In the study itself, the authors acknowledge that the "specific drivers remain unknown," yet emphasize that because climate change could put humanity in a "new age of Antarctic sea ice," advanced knowledge of both the cycle and the consequences of human activity "will, in turn, lead to more accurate predictions of environmental change, and its implications for Antarctic ecosystems."

Finally, there is another study from PNAS, this one about how Arctic sea life has responded to the loss of 1 million square kilometers of sea ice over the past 25 years. Specifically, the authors studied the seafloor for so-called "benthic primary producers (BPPs)," or the microalgae, macroalgae and seagrasses that are essential to Arctic ecosystems but were nonetheless previously poorly studied. "Primary production" is a term for the process through which some life forms create energy by absorbing organic compounds from the atmosphere, such as through sunlight. Although the scientists thought that the seafloor-dwelling primary producers might flourish in the warmer ocean waters caused by climate change, this did not prove to be the case.

"Microalgal benthic primary production has increased in only a few shelf regions despite substantial sea ice loss over the past 20 [years] as higher solar irradiance in the ice-free ocean is counterbalanced by reduced water transparency," the authors write. "This suggests complex impacts of climate change on Arctic light availability and marine primary production."

The reason they were surprised is that, although primary producers on the seafloor might theoretically benefit from climate change causing more heat, that is more than offset by how sediments, dissolved substances in the water and phytoplankton absorb all of that sunlight first. They can do this because the water is more transparent than before.
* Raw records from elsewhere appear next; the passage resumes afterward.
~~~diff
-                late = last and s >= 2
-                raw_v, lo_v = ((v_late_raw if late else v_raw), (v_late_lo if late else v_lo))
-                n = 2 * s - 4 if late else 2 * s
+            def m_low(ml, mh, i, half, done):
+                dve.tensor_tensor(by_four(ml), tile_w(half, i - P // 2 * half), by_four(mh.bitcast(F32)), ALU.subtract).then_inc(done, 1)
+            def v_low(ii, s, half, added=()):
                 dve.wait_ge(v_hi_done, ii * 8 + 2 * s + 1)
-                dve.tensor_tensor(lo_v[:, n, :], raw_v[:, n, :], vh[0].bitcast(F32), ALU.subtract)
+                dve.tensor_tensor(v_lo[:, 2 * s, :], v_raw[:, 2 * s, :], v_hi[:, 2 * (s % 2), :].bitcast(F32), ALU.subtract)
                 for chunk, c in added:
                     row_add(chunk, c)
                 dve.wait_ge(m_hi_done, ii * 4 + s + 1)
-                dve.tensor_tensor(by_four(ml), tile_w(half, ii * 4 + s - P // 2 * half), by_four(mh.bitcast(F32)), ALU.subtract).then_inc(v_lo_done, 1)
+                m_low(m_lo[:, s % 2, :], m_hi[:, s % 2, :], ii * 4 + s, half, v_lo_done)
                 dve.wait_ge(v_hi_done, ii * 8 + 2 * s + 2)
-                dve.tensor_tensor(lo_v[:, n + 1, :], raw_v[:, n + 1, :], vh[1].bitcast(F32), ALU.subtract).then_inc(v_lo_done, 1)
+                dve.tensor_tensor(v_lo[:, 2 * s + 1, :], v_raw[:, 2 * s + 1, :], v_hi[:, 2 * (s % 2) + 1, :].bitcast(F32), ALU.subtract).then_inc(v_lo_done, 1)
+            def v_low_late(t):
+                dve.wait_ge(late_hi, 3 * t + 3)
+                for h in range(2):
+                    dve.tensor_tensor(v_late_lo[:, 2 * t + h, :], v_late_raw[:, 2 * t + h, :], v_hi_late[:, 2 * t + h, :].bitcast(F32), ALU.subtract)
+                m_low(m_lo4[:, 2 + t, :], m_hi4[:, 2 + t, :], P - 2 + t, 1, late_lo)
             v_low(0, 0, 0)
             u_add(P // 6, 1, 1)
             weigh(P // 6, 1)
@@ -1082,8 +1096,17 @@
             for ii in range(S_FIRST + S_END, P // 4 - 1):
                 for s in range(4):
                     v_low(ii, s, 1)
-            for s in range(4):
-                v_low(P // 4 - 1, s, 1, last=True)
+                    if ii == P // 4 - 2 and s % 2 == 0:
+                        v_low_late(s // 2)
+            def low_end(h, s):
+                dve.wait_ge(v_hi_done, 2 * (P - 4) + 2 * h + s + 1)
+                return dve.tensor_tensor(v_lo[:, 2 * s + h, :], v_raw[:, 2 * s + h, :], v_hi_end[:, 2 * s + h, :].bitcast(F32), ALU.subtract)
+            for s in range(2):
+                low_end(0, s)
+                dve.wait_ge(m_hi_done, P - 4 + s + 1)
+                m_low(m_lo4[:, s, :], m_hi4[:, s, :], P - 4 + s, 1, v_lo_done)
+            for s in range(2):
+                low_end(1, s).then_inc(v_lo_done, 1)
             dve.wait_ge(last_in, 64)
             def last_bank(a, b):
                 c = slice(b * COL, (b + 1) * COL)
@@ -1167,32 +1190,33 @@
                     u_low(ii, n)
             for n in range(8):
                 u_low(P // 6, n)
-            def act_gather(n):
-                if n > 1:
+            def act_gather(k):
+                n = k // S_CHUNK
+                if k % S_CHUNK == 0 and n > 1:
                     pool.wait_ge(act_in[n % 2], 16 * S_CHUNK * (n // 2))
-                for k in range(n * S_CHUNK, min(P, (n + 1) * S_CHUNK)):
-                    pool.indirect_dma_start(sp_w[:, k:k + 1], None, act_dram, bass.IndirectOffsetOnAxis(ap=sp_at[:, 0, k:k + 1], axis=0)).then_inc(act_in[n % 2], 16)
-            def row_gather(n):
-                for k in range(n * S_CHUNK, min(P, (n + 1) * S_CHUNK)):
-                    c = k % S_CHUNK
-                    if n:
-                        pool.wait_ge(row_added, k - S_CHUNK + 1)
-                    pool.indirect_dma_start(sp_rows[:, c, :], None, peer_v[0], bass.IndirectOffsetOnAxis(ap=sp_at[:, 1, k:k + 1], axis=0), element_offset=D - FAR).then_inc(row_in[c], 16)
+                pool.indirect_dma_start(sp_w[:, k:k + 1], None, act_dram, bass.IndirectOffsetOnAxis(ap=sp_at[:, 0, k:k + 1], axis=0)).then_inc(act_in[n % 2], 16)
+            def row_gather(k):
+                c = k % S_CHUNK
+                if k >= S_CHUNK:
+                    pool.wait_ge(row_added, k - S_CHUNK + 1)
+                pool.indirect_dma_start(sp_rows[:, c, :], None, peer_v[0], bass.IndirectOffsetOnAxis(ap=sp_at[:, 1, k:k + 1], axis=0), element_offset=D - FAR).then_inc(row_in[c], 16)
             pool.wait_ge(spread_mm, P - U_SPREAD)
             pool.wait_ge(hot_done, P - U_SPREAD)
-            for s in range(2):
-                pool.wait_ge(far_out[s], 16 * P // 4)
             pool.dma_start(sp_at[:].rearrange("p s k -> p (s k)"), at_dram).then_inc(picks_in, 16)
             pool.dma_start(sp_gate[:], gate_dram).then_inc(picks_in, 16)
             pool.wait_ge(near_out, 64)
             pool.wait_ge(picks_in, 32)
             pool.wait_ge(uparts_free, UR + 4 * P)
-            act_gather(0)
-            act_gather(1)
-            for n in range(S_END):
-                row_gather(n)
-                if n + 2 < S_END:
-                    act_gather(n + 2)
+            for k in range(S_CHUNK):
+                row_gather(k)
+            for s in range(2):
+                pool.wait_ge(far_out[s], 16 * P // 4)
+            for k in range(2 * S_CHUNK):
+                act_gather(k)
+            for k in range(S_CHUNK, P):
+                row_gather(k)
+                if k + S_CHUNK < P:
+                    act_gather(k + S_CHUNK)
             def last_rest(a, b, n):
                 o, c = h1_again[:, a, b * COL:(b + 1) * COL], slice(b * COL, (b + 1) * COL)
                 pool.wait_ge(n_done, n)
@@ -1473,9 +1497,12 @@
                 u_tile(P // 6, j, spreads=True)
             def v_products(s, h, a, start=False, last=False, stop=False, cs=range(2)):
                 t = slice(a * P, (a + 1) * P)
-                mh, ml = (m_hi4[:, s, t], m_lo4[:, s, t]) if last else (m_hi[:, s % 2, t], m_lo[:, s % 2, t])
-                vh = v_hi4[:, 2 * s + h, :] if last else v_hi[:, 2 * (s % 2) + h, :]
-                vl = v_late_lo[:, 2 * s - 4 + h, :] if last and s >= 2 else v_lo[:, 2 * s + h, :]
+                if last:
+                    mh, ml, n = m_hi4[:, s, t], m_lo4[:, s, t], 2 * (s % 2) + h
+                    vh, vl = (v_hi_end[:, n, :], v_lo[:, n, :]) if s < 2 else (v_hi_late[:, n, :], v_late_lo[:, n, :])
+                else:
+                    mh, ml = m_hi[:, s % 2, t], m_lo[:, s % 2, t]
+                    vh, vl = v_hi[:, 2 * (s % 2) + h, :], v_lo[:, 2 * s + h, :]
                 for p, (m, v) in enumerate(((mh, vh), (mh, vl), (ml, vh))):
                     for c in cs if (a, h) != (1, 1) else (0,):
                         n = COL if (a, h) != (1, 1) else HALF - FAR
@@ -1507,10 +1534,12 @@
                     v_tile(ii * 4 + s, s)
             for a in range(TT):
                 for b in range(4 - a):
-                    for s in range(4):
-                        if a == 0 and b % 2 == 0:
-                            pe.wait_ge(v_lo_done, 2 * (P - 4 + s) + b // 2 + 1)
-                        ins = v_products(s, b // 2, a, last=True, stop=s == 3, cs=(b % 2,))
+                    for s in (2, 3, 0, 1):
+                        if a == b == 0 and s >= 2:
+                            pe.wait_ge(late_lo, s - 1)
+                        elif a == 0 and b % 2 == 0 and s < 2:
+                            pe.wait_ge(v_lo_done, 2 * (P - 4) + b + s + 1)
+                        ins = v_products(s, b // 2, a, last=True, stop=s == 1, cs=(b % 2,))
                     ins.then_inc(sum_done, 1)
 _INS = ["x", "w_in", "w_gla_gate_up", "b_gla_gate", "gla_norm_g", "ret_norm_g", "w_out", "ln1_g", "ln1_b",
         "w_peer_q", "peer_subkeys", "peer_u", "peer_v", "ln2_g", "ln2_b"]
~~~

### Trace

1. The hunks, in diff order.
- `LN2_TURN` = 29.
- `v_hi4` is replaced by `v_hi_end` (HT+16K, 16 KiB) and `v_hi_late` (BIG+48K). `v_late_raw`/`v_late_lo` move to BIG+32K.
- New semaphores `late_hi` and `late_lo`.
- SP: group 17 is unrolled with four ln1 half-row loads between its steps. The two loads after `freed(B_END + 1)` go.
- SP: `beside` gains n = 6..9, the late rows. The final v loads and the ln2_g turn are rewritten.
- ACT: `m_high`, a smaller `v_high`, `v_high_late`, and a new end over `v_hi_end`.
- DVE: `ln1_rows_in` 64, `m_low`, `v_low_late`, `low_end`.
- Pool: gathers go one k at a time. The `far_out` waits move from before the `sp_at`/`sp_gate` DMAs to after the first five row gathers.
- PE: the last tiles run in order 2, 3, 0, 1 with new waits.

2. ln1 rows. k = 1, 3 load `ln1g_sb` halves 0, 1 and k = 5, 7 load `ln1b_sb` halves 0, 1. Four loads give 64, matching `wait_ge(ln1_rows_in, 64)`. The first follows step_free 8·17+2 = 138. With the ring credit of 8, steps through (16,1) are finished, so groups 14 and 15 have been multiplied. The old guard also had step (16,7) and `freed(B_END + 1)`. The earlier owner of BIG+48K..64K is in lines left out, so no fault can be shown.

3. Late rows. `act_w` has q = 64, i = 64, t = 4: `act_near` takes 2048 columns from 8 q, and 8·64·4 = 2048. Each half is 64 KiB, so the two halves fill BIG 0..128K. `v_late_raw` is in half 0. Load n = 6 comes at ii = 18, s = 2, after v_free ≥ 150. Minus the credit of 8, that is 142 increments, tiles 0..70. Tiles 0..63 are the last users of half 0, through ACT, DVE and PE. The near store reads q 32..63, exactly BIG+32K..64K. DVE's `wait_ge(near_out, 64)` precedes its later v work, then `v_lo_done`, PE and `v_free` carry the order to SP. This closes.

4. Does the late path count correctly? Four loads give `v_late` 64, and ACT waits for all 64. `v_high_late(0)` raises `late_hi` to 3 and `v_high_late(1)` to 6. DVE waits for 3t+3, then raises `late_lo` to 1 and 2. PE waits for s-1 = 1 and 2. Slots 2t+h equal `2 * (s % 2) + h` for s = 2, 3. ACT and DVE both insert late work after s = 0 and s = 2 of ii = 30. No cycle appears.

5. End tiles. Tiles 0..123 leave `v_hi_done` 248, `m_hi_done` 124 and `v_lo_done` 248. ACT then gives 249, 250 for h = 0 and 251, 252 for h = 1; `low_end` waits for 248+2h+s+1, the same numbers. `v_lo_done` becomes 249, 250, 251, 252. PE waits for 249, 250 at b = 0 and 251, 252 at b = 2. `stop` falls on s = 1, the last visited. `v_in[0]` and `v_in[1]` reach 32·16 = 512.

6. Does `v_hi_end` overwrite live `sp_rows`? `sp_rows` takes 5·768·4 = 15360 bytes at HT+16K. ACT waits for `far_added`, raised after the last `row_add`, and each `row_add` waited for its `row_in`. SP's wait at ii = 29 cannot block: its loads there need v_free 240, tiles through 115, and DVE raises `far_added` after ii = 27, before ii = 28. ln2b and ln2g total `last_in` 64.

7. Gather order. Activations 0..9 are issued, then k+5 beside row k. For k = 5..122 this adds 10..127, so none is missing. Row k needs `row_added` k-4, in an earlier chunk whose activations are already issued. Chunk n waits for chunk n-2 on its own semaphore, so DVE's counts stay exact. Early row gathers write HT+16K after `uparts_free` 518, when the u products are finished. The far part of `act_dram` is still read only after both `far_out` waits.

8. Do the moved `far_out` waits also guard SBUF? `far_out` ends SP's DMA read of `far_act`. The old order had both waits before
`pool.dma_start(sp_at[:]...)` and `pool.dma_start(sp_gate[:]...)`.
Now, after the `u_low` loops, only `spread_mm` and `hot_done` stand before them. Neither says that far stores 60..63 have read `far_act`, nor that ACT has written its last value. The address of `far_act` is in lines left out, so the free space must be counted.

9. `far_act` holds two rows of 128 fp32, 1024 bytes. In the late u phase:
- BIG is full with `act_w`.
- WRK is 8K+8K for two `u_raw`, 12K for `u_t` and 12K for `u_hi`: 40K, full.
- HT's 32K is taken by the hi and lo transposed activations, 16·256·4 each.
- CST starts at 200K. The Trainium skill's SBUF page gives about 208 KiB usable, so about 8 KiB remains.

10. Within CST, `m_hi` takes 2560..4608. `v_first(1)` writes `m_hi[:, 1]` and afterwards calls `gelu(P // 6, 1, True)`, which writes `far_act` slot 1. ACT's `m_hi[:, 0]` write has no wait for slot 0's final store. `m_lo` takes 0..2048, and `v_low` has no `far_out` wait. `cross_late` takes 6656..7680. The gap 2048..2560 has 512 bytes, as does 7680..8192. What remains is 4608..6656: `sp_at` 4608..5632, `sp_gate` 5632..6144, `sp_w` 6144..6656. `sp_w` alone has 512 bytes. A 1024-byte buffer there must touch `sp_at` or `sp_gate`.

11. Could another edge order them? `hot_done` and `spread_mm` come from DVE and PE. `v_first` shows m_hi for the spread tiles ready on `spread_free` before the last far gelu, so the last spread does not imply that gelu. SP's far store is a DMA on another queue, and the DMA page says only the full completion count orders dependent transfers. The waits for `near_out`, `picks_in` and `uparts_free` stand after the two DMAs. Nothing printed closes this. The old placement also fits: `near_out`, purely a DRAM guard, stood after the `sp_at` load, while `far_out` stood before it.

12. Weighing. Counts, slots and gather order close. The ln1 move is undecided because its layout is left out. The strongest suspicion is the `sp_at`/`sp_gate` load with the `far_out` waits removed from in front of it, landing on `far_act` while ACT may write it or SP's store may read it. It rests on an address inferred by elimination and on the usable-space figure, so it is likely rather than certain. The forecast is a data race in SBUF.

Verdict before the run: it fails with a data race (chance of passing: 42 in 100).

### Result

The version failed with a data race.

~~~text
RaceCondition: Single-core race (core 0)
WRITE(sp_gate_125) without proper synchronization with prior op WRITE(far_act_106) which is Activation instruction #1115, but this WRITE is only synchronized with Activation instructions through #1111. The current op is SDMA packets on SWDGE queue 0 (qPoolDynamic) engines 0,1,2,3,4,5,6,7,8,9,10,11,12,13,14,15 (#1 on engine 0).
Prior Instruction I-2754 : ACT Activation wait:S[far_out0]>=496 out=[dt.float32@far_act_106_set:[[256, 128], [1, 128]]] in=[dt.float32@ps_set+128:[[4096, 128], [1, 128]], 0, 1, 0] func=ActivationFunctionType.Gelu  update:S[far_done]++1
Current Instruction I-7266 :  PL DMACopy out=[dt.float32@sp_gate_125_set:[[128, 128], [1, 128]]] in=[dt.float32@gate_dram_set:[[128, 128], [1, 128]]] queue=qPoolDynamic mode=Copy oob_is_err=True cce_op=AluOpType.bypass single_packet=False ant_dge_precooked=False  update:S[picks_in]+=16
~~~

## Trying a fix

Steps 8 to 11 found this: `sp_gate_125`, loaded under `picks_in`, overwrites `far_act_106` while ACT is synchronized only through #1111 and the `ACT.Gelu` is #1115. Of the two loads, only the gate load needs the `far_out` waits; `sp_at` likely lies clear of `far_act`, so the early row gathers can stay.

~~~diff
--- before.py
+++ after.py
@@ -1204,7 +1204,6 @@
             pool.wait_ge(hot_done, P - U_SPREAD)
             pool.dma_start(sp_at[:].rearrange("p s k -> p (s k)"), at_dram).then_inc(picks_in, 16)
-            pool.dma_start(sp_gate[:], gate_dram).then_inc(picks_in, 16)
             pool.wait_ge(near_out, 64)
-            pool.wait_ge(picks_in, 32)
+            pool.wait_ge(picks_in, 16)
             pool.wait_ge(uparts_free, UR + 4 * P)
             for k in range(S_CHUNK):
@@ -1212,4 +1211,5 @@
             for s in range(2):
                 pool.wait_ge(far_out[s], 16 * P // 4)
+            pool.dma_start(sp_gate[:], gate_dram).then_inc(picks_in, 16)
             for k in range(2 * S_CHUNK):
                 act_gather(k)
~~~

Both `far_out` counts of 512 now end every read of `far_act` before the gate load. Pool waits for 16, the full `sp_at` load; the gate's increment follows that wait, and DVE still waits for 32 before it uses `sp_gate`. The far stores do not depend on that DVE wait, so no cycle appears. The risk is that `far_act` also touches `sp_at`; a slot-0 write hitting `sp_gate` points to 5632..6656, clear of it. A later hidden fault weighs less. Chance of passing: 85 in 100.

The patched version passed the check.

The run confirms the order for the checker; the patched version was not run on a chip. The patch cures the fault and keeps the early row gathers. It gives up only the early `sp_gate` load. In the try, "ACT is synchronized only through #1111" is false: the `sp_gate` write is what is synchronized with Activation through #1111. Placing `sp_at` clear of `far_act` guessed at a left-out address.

“Our study suggests that the impacts of climate change on sunlight availability and primary production in the Arctic Ocean are complex," co-author Dr. Karl Attard, a marine scientist and Assistant Professor at the Department of Biology in the University of Southern Denmark, said in a press statement. "Additionally, as the Arctic Ocean continues to warm, we may witness more species migrating from lower latitudes, potentially leading to a more productive marine environment than what exists today — at the cost of losing what is special for the Arctic."